Li was looking down the road. He was pale.

“Something wrong?”

“No, just thinking about the wind. I grew up on the coast. When the wind blew hard, the fishing boats couldn’t go out. A few did, but they never came back.” He blinked, and his face seemed to clear. “Before the storms would come in off the sea, I would wake up. Even at three in the morning, I would wake up. Maybe it was something about the air pressure; no one could figure it out. But I always knew when a storm was coming.” He looked back down the road. “Always.”

He seemed to have drifted somewhere else in his mind, so I left him alone and went back to digging through the remains of the house. There was nothing. The green vase with the cranes, the chest made for my grandmother, a small box of old photographs-all gone.

“You said something about an ash tree?” Li had moved so quietly that the sound of his voice startled me.

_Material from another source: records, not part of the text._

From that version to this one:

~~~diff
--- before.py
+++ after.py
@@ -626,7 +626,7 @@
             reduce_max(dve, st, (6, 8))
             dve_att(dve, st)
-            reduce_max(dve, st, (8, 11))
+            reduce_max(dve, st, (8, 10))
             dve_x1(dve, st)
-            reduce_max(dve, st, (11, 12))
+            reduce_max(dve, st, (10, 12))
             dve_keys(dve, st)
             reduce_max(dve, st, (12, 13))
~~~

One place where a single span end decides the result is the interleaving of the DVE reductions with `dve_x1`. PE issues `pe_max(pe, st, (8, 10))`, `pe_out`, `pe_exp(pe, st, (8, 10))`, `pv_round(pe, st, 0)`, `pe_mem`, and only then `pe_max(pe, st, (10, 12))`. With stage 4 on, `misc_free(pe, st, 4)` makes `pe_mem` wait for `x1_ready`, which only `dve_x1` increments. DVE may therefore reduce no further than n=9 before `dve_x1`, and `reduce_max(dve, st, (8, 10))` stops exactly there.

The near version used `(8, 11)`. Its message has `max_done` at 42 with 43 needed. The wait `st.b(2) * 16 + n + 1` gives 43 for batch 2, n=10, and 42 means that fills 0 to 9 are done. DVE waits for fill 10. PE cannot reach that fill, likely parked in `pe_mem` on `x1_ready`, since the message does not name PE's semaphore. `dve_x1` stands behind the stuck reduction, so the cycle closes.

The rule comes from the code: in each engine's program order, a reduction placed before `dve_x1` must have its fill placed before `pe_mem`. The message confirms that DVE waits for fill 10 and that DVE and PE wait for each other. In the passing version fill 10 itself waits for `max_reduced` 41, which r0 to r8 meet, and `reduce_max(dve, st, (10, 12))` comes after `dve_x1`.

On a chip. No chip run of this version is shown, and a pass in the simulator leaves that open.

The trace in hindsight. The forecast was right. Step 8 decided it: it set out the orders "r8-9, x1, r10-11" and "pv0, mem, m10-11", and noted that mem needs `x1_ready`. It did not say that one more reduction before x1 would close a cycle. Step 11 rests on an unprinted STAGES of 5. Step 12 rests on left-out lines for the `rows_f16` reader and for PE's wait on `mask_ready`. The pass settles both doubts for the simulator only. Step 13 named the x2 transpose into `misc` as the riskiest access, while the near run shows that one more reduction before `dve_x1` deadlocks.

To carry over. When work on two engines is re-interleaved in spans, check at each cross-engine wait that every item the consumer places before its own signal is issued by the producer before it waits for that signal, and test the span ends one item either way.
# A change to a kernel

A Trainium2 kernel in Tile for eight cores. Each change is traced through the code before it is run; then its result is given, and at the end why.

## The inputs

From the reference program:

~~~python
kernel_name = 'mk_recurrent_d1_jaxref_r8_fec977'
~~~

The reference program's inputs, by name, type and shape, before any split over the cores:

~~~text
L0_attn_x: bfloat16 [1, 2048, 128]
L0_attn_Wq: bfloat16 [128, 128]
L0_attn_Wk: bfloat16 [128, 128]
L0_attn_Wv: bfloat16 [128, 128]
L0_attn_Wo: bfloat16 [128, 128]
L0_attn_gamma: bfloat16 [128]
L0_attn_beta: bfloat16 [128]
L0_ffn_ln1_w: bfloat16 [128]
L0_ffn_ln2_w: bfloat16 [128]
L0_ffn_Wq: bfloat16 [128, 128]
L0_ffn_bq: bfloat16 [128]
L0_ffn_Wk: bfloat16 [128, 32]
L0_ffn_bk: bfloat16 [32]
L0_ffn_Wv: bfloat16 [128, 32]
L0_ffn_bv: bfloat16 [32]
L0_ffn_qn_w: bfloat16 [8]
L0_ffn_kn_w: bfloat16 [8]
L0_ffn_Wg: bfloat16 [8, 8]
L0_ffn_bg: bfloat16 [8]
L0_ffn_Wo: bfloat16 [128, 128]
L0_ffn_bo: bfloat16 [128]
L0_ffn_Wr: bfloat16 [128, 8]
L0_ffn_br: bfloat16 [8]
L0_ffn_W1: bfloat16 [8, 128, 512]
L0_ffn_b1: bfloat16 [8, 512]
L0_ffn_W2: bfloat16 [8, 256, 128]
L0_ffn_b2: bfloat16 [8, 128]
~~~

“I did. You know what one looks like?”

“Not if it smacked me in the face.”

“You wouldn’t want that. It’s very hard wood. I nearly lost my arm once because of it. The pain wouldn’t go away for months. Still hurts sometimes. That’s ash.”

“So your grandfather had a piece of ash, and he was talking to you. That’s where you left off.”

“No, he wasn’t talking to me so much as to the years that lay around us. That’s what he said, sometimes-that the years don’t pass; they don’t disappear. They were still here, he’d say, invisible, infinitely thin piles of them, heaped in the corners of rooms. It was one of those things that he’d say that wasn’t clear to me at the time. In winter, he’d often brood and tell me that the past was never gone; it was inside of us and all around. I wasn’t to believe what people said, that on January first everything was new.”

“You know, if I could come up with a single year that I wanted to keep, it would be nice. But there isn’t one, not even one.” Li pointed at what had been the front entrance to the house. “Every December thirty-first, I open the door at midnight, to let the old year out. Who taught me to do that, do you suppose? I can’t remember.” He looked into the smoking ruins. “Go ahead; keep looking for whatever there is to salvage. I’ll watch the road. If I see a car, I’ll whistle. We’ll need to get out of here fast. Someone will take care of Zhao eventually; don’t worry.”

“I don’t want ‘someone’ to take care of the son of a bitch. I’m going to do it myself.”

“As soon as we get off this mountain, I’ve got to find a phone to call Kim. He won’t be happy to hear about you and Zhao spitting at each other. He’s afraid of Zhao. Everyone seems to be.”

The words were barely out of his mouth when two big guys appeared from nowhere. They each took one of Li’s arms and dragged him to the edge of the cliff. Then they threw him over. One of them watched for a few seconds before they both turned to me. They didn’t say anything. What remained of the house made a sound, a painful sigh as the wood died for the last time. The sun dropped over the next hill, and in the darkness the wind picked up. I turned away and walked back to Li’s car, expecting the whole time that they’d stop me, permanently. Li had left the keys in the ignition. That was how we used to do it, I thought, as I started the car and turned around to drive down the hill. We always left ourselves a way out. Only I was starting to think there wasn’t one left.